Listed records:

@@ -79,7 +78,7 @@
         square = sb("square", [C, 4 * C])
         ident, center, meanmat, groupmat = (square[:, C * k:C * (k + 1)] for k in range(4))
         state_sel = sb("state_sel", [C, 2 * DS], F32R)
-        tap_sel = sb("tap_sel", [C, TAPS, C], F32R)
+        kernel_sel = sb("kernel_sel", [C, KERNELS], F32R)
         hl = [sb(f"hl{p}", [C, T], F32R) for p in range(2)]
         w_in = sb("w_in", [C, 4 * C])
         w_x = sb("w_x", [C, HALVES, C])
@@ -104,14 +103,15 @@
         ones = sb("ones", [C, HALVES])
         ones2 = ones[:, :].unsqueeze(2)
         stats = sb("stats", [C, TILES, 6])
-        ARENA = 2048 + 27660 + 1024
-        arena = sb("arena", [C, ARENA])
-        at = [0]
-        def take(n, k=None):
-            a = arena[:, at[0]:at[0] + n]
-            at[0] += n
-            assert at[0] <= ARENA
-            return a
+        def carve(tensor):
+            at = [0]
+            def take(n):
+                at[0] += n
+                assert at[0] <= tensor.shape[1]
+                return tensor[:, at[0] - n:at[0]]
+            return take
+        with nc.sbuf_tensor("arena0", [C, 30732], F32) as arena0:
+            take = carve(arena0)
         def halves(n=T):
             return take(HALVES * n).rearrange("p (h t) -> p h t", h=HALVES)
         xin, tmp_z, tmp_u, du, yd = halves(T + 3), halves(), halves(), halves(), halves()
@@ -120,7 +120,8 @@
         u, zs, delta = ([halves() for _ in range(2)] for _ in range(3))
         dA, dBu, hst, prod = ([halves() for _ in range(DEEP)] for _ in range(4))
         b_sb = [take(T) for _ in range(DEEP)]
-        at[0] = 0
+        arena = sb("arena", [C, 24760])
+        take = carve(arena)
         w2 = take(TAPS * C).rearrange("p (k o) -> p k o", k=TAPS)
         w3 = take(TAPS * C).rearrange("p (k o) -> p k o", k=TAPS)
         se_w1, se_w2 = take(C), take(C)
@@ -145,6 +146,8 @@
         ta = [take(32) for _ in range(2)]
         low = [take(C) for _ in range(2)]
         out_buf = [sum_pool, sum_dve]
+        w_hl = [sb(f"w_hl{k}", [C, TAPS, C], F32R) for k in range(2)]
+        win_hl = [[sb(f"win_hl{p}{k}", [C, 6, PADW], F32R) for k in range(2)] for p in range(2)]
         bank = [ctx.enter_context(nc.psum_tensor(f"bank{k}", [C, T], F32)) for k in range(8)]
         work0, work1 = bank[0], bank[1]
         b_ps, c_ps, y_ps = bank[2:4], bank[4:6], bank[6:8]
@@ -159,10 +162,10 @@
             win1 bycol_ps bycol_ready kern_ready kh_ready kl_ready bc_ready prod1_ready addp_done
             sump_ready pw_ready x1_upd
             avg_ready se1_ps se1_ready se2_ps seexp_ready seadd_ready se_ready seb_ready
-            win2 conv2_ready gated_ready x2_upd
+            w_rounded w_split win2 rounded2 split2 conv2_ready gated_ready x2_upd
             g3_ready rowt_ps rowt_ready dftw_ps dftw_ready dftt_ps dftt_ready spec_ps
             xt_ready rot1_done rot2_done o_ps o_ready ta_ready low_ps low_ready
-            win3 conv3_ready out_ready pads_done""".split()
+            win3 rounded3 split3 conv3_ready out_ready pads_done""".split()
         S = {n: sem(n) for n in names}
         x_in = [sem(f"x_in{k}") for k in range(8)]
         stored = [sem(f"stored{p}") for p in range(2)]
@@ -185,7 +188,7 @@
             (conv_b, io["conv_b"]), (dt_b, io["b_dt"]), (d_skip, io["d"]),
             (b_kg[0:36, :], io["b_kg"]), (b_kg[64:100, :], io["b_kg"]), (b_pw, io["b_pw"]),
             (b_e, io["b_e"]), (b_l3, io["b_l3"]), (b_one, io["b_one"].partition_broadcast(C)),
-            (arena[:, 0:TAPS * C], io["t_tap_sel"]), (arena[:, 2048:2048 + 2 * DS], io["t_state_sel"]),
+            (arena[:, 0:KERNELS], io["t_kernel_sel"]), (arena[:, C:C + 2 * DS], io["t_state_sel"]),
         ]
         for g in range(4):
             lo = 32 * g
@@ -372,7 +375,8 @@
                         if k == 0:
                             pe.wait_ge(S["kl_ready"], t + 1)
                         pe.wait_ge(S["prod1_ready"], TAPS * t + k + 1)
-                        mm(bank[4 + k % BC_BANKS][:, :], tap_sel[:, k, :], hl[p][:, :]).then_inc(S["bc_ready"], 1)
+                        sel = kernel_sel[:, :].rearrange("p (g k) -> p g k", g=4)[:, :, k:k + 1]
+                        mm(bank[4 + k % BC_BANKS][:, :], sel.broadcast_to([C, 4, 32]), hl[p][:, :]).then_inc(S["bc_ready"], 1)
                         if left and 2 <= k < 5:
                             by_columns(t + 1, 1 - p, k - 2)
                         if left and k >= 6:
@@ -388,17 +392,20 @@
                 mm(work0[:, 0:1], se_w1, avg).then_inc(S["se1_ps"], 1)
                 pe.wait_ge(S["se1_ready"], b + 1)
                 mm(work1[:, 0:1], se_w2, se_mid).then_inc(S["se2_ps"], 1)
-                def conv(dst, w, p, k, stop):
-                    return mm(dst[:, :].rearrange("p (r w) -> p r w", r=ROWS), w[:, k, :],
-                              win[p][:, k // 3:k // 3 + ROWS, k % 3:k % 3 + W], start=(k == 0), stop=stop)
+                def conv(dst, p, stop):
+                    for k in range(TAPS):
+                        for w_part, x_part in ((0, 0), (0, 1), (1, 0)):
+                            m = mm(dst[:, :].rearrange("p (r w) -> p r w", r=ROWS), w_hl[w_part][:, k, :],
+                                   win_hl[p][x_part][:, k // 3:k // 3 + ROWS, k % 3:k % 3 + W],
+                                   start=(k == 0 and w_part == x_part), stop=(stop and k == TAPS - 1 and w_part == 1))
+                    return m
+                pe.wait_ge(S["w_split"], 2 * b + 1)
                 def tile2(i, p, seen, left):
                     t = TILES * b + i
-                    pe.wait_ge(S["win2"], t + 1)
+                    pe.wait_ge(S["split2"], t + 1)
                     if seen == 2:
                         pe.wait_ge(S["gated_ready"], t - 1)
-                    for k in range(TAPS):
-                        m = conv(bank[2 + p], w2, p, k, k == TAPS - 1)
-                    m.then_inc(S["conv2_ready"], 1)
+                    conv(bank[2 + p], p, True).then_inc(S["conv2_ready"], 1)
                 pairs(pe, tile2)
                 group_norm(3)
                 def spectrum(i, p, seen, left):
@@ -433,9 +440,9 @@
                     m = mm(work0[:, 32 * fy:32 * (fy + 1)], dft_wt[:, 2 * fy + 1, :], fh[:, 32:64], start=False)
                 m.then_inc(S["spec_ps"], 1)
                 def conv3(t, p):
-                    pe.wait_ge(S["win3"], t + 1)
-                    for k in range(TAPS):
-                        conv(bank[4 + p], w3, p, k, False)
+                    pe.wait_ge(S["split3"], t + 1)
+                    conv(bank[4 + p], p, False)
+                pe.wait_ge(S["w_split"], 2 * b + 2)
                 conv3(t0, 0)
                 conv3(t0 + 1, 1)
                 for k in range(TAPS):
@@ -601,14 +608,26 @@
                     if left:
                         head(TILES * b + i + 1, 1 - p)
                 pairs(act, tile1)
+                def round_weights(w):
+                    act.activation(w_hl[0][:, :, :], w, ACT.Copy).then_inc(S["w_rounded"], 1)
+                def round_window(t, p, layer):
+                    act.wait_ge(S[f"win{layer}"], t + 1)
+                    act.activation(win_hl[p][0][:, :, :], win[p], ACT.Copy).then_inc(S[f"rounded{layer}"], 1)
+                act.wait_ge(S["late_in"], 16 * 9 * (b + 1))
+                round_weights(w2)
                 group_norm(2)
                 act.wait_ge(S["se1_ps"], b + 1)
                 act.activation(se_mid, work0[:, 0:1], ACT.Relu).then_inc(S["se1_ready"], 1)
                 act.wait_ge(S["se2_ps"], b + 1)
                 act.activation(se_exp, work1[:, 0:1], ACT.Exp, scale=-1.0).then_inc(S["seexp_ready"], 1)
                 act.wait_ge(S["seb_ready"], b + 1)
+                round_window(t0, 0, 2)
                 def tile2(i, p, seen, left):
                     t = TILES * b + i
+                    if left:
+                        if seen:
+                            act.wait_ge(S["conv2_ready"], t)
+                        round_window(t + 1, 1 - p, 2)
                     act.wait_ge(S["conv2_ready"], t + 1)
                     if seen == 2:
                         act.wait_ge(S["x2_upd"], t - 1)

Instructions for the task: Copy out the lines above with "bank" in them.

Answer box:
         bank = [ctx.enter_context(nc.psum_tensor(f"bank{k}", [C, T], F32)) for k in range(8)]
         work0, work1 = bank[0], bank[1]
         b_ps, c_ps, y_ps = bank[2:4], bank[4:6], bank[6:8]
-                        mm(bank[4 + k % BC_BANKS][:, :], tap_sel[:, k, :], hl[p][:, :]).then_inc(S["bc_ready"], 1)
+                        mm(bank[4 + k % BC_BANKS][:, :], sel.broadcast_to([C, 4, 32]), hl[p][:, :]).then_inc(S["bc_ready"], 1)
-                        m = conv(bank[2 + p], w2, p, k, k == TAPS - 1)
+                    conv(bank[2 + p], p, True).then_inc(S["conv2_ready"], 1)
-                        conv(bank[4 + p], w3, p, k, False)
+                    conv(bank[4 + p], p, False)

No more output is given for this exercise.